転動体は G3 級精密鋼球を直径寸法別に選別組込、同一軸受内の鋼球寸法誤差を極小化し荷重を均等分散、高速振動と騒音を抑制します。
5、軌道精密成形と構造安定性最適化
内外輪ダブルアーチ桃型軌道は NC 成形研削盤による一発研削成形、四点接触角度を高精度に統一、正転・逆転アキシャル荷重時に 4 箇所の接触点が同時に荷重を受け一点応力集中による軌道圧傷を防止します。
内外径・端面を精密超精研削し端面平行度を確保、1 基の軸受で直接アキシャル位置決め可能、ペア軸受の予圧隙間測定調整を廃止し現地組立難易度を大幅低減。
開放構造はギヤボックス強制給油回路による直接潤滑に対応。QJF フランジ面は平面精研削加工、ハウジング端面に密着させてアキシャル拘束を実現、間座・位置決めリングなど補助部品を削減し部品点数削減により組立誤差要因を低減します。
6、適用産業機械一覧
建設クレーン機械:タワークレーン巻上減速機、港湾門型クレーン旋回ギヤボックス、カークレーン巻上主軸、鉱山ウインチ駆動軸受;
ギヤ伝動機器:ヘリンボーンギヤ減速機、スパイラルベベルギヤボックス、大型ギヤポンプ、産業用ギヤボックスアキシャル位置決め軸受;
風力発電機器:風力増速機中間軸、ヨー・ピッチギヤボックス四点位置決め軸受;
精密産業機械:NC 旋盤主軸、竪型マシニングセンタ駆動主軸、大型スクリューポンプ支持軸受;
製鉄鉱山機械:焼結機駆動ローラ、鉱山昇降ウインチ、重载ギヤ減速機スラスト軸受;
汎用動力機器:大型コンプレッサー主軸、船舶用ギヤボックス、発電機駆動アキシャル拘束軸受。
7、寸法互換性と技術サービスメリット
NMT QJ 全シリーズは JIS・ISO・GB 軸受規格に準拠、純正ペアアンギュラ軸受・旧式四点接触軸受と直接交換可能、ギヤボックス改修・故障交換時にハウジング穴径・軸径の追加工が不要です。標準 C0/C3 隙間を在庫常備、高速精密機器向け C2 小隙間特注、低速重载熱膨張対応 C4 大隙間、高温機器向け金属骨格オイルシールアセンブリの受注に対応します。

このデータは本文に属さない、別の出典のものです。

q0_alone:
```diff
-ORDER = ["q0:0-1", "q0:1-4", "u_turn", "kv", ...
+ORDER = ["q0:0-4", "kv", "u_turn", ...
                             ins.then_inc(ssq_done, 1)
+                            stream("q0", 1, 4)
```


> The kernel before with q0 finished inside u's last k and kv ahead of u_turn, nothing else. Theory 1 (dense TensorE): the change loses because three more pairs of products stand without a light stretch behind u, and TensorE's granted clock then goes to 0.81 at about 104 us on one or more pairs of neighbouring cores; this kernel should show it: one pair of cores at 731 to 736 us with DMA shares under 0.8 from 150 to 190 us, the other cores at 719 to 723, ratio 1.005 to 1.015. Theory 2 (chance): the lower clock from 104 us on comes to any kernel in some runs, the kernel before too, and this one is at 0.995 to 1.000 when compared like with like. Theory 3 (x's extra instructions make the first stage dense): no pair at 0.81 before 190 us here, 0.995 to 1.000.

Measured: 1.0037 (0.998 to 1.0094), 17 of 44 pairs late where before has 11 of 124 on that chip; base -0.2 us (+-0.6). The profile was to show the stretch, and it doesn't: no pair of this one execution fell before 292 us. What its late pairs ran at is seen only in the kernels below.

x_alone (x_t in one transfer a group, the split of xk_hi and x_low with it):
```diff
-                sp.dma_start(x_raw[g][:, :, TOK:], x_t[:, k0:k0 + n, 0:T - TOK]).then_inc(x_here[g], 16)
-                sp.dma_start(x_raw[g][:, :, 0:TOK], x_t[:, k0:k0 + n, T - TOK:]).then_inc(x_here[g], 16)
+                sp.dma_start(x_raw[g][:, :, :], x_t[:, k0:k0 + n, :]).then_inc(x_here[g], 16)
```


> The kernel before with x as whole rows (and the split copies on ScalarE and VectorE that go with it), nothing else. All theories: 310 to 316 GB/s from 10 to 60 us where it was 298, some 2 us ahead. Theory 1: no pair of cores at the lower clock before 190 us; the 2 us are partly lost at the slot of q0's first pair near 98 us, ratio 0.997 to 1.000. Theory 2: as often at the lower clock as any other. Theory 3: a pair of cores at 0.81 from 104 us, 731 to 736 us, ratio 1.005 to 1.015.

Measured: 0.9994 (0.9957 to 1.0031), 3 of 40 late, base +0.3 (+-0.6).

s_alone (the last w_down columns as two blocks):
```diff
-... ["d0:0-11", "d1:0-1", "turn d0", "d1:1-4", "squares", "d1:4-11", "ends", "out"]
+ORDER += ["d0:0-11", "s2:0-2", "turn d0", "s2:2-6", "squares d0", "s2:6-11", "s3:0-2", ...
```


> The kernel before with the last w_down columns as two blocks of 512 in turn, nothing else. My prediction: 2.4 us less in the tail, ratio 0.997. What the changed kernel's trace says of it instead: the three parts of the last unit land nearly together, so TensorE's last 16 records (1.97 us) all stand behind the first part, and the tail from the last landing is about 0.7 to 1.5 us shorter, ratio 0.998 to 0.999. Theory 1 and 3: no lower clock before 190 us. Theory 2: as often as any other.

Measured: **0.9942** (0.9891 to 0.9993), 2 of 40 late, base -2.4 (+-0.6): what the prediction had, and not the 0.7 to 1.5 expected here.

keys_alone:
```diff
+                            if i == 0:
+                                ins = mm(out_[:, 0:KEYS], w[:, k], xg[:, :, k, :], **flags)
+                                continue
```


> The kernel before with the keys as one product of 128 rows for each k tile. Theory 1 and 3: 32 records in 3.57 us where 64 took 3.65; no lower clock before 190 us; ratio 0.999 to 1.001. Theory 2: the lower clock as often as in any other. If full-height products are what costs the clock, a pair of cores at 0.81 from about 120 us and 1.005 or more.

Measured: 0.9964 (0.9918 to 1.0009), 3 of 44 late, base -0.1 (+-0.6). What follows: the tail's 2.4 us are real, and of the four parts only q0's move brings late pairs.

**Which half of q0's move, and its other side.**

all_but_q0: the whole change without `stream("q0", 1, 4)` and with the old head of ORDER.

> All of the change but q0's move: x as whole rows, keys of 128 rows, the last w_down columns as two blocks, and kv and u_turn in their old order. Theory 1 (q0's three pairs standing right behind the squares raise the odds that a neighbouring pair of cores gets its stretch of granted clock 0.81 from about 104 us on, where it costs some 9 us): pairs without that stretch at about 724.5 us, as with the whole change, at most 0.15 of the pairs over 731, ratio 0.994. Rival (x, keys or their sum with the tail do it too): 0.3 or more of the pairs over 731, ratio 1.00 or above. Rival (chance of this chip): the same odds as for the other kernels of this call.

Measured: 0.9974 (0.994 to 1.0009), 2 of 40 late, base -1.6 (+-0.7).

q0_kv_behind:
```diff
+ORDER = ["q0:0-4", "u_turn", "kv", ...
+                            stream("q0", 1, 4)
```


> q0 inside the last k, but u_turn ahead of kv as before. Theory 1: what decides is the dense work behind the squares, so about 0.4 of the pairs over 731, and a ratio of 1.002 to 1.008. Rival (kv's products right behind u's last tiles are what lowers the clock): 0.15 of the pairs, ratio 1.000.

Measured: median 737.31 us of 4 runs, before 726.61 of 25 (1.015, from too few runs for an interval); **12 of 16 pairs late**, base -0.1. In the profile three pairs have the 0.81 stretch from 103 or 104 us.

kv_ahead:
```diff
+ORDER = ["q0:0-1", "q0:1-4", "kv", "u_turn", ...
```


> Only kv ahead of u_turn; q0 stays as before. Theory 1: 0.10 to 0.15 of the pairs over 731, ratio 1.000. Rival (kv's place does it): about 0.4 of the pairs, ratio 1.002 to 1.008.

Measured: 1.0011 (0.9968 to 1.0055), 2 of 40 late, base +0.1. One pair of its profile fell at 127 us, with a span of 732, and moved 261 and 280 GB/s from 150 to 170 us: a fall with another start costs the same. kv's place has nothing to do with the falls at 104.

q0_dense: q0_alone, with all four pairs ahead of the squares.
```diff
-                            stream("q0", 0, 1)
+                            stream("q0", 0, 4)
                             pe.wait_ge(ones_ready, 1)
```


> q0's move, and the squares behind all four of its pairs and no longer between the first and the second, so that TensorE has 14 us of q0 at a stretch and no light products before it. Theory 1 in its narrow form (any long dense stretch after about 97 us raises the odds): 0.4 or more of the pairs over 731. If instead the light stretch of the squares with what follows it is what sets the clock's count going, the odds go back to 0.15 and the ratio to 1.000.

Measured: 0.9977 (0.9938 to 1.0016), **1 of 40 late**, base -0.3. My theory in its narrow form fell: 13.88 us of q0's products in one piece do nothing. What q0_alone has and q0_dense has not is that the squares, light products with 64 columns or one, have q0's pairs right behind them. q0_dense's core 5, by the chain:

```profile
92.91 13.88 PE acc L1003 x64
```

完成品は出荷前に四点接触角度検査、鋼球等級精度検査、ラジアル・アキシャル隙間再検査を実施、素材検査成績書・寸法検査証明書を添付します。専用駆動機械エンジニアが最高回転数、正逆反転サイクル頻度、アキシャル荷重トン数、ハウジングレイアウトに基づき QJ 型式、保持器材質、隙間グレードを提案し、ギヤアキシャル振れ、軸受過熱異音、高速疲労剥離、ペア軸受組立不良などのトラブルを解消します。クレーン・風力・鉱山企業の部品構造簡素化、機械組立サイクル短縮を実現し、ギヤボックスメンテナンスと稼働停止による損失コストを削減します。